WHAT THE EXERCISE ASKS -
Each entry below must be repeated word for word.

(RECORDS PROVIDED Opens)

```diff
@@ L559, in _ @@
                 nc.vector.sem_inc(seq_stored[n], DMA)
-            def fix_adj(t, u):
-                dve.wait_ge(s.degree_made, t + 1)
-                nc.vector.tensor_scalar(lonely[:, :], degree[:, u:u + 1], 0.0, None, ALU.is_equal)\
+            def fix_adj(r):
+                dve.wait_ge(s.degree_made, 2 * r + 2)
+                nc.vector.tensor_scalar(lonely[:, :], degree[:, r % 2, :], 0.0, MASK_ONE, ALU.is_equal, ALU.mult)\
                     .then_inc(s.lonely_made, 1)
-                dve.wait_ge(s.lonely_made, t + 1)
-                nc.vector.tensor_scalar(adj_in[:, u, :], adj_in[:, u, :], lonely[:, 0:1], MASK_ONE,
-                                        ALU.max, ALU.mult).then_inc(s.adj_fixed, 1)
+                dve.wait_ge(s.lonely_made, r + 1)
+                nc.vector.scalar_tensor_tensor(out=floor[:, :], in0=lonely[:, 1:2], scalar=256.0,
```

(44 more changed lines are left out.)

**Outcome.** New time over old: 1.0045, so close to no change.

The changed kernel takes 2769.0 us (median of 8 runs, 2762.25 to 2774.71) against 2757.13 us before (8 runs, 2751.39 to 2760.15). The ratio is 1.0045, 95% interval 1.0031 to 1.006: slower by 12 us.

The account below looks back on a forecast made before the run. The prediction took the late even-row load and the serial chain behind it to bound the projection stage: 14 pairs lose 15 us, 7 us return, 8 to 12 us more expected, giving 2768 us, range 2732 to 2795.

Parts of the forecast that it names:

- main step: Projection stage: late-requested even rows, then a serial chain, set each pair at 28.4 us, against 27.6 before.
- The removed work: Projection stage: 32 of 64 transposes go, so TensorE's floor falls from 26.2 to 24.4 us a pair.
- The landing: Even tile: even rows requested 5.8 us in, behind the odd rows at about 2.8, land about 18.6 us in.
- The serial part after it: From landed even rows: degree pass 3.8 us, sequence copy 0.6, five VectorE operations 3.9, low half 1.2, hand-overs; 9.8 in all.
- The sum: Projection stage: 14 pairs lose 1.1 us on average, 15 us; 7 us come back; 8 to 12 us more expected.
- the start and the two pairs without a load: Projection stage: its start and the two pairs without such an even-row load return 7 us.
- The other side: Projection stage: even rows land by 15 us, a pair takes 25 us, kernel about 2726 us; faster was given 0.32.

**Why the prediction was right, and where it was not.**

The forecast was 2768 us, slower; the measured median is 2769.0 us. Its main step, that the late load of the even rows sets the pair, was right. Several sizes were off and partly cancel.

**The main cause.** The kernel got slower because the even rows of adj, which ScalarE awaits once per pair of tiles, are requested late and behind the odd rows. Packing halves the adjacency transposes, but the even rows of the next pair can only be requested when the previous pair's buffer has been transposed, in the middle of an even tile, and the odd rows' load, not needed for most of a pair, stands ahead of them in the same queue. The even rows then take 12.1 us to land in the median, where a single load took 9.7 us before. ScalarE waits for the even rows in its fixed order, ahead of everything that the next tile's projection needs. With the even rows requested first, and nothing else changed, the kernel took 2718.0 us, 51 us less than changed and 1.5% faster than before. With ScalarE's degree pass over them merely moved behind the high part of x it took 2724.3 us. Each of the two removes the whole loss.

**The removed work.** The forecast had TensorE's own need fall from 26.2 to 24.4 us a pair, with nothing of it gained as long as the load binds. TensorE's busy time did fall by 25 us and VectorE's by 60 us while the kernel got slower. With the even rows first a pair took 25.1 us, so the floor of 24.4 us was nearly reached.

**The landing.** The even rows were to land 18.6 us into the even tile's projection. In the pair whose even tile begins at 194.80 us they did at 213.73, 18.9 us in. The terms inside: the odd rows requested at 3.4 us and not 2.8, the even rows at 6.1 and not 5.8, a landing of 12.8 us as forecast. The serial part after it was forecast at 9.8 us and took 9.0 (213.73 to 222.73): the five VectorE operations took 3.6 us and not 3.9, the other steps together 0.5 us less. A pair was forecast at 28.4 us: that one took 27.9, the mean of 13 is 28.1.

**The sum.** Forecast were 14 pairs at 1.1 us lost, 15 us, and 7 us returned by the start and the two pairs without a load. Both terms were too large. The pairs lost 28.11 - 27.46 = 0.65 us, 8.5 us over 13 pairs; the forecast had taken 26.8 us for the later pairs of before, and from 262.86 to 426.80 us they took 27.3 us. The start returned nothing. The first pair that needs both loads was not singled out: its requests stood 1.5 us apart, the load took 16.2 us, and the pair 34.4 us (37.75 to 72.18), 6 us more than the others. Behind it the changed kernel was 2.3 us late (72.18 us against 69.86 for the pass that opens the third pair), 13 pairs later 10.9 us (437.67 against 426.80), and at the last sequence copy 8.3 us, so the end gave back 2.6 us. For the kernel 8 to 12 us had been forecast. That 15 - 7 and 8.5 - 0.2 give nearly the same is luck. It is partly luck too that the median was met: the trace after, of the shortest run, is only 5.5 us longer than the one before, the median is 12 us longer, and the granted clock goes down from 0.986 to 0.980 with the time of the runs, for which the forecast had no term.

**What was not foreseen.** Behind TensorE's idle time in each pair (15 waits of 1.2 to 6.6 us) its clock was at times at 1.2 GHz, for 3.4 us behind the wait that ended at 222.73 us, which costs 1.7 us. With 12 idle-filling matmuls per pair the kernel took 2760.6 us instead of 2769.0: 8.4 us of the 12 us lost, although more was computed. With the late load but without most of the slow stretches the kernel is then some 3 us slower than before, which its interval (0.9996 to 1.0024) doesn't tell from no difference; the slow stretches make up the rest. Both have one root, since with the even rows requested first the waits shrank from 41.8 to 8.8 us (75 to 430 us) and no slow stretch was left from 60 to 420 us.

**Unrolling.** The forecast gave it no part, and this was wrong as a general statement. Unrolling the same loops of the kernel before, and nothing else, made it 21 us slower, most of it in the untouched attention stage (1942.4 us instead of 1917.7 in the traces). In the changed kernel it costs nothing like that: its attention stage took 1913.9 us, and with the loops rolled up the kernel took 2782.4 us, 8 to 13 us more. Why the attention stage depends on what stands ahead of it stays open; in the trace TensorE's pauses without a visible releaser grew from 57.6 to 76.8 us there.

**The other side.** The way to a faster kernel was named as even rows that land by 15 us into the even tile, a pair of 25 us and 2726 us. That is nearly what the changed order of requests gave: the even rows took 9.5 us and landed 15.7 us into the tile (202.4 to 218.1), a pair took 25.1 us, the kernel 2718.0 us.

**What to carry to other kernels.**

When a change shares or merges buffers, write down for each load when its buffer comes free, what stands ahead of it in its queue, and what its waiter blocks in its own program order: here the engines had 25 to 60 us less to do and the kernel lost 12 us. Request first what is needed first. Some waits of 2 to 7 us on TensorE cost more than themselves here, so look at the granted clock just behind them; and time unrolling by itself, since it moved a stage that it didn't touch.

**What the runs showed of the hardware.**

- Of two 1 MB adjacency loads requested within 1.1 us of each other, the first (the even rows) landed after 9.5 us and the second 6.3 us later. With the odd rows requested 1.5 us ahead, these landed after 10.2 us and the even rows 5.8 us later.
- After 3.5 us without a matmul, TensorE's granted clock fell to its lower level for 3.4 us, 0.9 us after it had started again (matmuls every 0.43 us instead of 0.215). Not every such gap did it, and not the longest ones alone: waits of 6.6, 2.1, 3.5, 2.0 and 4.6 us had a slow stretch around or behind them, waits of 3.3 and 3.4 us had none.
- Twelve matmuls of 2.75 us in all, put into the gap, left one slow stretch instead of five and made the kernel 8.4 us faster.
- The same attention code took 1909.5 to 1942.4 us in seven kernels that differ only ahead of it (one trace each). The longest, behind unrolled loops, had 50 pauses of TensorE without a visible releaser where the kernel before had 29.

(RECORDS PROVIDED Closes)

ANSWER -
```diff
@@ L559, in _ @@
                 nc.vector.sem_inc(seq_stored[n], DMA)
-            def fix_adj(t, u):
-                dve.wait_ge(s.degree_made, t + 1)
-                nc.vector.tensor_scalar(lonely[:, :], degree[:, u:u + 1], 0.0, None, ALU.is_equal)\
+            def fix_adj(r):
+                dve.wait_ge(s.degree_made, 2 * r + 2)
+                nc.vector.tensor_scalar(lonely[:, :], degree[:, r % 2, :], 0.0, MASK_ONE, ALU.is_equal, ALU.mult)\
                     .then_inc(s.lonely_made, 1)
-                dve.wait_ge(s.lonely_made, t + 1)
-                nc.vector.tensor_scalar(adj_in[:, u, :], adj_in[:, u, :], lonely[:, 0:1], MASK_ONE,
-                                        ALU.max, ALU.mult).then_inc(s.adj_fixed, 1)
+                dve.wait_ge(s.lonely_made, r + 1)
+                nc.vector.scalar_tensor_tensor(out=floor[:, :], in0=lonely[:, 1:2], scalar=256.0,
```

(44 more changed lines are left out.)

**Outcome.** New time over old: 1.0045, so close to no change.

The changed kernel takes 2769.0 us (median of 8 runs, 2762.25 to 2774.71) against 2757.13 us before (8 runs, 2751.39 to 2760.15). The ratio is 1.0045, 95% interval 1.0031 to 1.006: slower by 12 us.

The account below looks back on a forecast made before the run. The prediction took the late even-row load and the serial chain behind it to bound the projection stage: 14 pairs lose 15 us, 7 us return, 8 to 12 us more expected, giving 2768 us, range 2732 to 2795.

Parts of the forecast that it names:

- main step: Projection stage: late-requested even rows, then a serial chain, set each pair at 28.4 us, against 27.6 before.
- The removed work: Projection stage: 32 of 64 transposes go, so TensorE's floor falls from 26.2 to 24.4 us a pair.
- The landing: Even tile: even rows requested 5.8 us in, behind the odd rows at about 2.8, land about 18.6 us in.
- The serial part after it: From landed even rows: degree pass 3.8 us, sequence copy 0.6, five VectorE operations 3.9, low half 1.2, hand-overs; 9.8 in all.
- The sum: Projection stage: 14 pairs lose 1.1 us on average, 15 us; 7 us come back; 8 to 12 us more expected.
- the start and the two pairs without a load: Projection stage: its start and the two pairs without such an even-row load return 7 us.
- The other side: Projection stage: even rows land by 15 us, a pair takes 25 us, kernel about 2726 us; faster was given 0.32.

**Why the prediction was right, and where it was not.**

The forecast was 2768 us, slower; the measured median is 2769.0 us. Its main step, that the late load of the even rows sets the pair, was right. Several sizes were off and partly cancel.

**The main cause.** The kernel got slower because the even rows of adj, which ScalarE awaits once per pair of tiles, are requested late and behind the odd rows. Packing halves the adjacency transposes, but the even rows of the next pair can only be requested when the previous pair's buffer has been transposed, in the middle of an even tile, and the odd rows' load, not needed for most of a pair, stands ahead of them in the same queue. The even rows then take 12.1 us to land in the median, where a single load took 9.7 us before. ScalarE waits for the even rows in its fixed order, ahead of everything that the next tile's projection needs. With the even rows requested first, and nothing else changed, the kernel took 2718.0 us, 51 us less than changed and 1.5% faster than before. With ScalarE's degree pass over them merely moved behind the high part of x it took 2724.3 us. Each of the two removes the whole loss.

**The removed work.** The forecast had TensorE's own need fall from 26.2 to 24.4 us a pair, with nothing of it gained as long as the load binds. TensorE's busy time did fall by 25 us and VectorE's by 60 us while the kernel got slower. With the even rows first a pair took 25.1 us, so the floor of 24.4 us was nearly reached.

**The landing.** The even rows were to land 18.6 us into the even tile's projection. In the pair whose even tile begins at 194.80 us they did at 213.73, 18.9 us in. The terms inside: the odd rows requested at 3.4 us and not 2.8, the even rows at 6.1 and not 5.8, a landing of 12.8 us as forecast. The serial part after it was forecast at 9.8 us and took 9.0 (213.73 to 222.73): the five VectorE operations took 3.6 us and not 3.9, the other steps together 0.5 us less. A pair was forecast at 28.4 us: that one took 27.9, the mean of 13 is 28.1.

**The sum.** Forecast were 14 pairs at 1.1 us lost, 15 us, and 7 us returned by the start and the two pairs without a load. Both terms were too large. The pairs lost 28.11 - 27.46 = 0.65 us, 8.5 us over 13 pairs; the forecast had taken 26.8 us for the later pairs of before, and from 262.86 to 426.80 us they took 27.3 us. The start returned nothing. The first pair that needs both loads was not singled out: its requests stood 1.5 us apart, the load took 16.2 us, and the pair 34.4 us (37.75 to 72.18), 6 us more than the others. Behind it the changed kernel was 2.3 us late (72.18 us against 69.86 for the pass that opens the third pair), 13 pairs later 10.9 us (437.67 against 426.80), and at the last sequence copy 8.3 us, so the end gave back 2.6 us. For the kernel 8 to 12 us had been forecast. That 15 - 7 and 8.5 - 0.2 give nearly the same is luck. It is partly luck too that the median was met: the trace after, of the shortest run, is only 5.5 us longer than the one before, the median is 12 us longer, and the granted clock goes down from 0.986 to 0.980 with the time of the runs, for which the forecast had no term.

**What was not foreseen.** Behind TensorE's idle time in each pair (15 waits of 1.2 to 6.6 us) its clock was at times at 1.2 GHz, for 3.4 us behind the wait that ended at 222.73 us, which costs 1.7 us. With 12 idle-filling matmuls per pair the kernel took 2760.6 us instead of 2769.0: 8.4 us of the 12 us lost, although more was computed. With the late load but without most of the slow stretches the kernel is then some 3 us slower than before, which its interval (0.9996 to 1.0024) doesn't tell from no difference; the slow stretches make up the rest. Both have one root, since with the even rows requested first the waits shrank from 41.8 to 8.8 us (75 to 430 us) and no slow stretch was left from 60 to 420 us.

**Unrolling.** The forecast gave it no part, and this was wrong as a general statement. Unrolling the same loops of the kernel before, and nothing else, made it 21 us slower, most of it in the untouched attention stage (1942.4 us instead of 1917.7 in the traces). In the changed kernel it costs nothing like that: its attention stage took 1913.9 us, and with the loops rolled up the kernel took 2782.4 us, 8 to 13 us more. Why the attention stage depends on what stands ahead of it stays open; in the trace TensorE's pauses without a visible releaser grew from 57.6 to 76.8 us there.

**The other side.** The way to a faster kernel was named as even rows that land by 15 us into the even tile, a pair of 25 us and 2726 us. That is nearly what the changed order of requests gave: the even rows took 9.5 us and landed 15.7 us into the tile (202.4 to 218.1), a pair took 25.1 us, the kernel 2718.0 us.

**What to carry to other kernels.**

When a change shares or merges buffers, write down for each load when its buffer comes free, what stands ahead of it in its queue, and what its waiter blocks in its own program order: here the engines had 25 to 60 us less to do and the kernel lost 12 us. Request first what is needed first. Some waits of 2 to 7 us on TensorE cost more than themselves here, so look at the granted clock just behind them; and time unrolling by itself, since it moved a stage that it didn't touch.

**What the runs showed of the hardware.**

- Of two 1 MB adjacency loads requested within 1.1 us of each other, the first (the even rows) landed after 9.5 us and the second 6.3 us later. With the odd rows requested 1.5 us ahead, these landed after 10.2 us and the even rows 5.8 us later.
- After 3.5 us without a matmul, TensorE's granted clock fell to its lower level for 3.4 us, 0.9 us after it had started again (matmuls every 0.43 us instead of 0.215). Not every such gap did it, and not the longest ones alone: waits of 6.6, 2.1, 3.5, 2.0 and 4.6 us had a slow stretch around or behind them, waits of 3.3 and 3.4 us had none.
- Twelve matmuls of 2.75 us in all, put into the gap, left one slow stretch instead of five and made the kernel 8.4 us faster.
- The same attention code took 1909.5 to 1942.4 us in seven kernels that differ only ahead of it (one trace each). The longest, behind unrolled loops, had 50 pauses of TensorE without a visible releaser where the kernel before had 29.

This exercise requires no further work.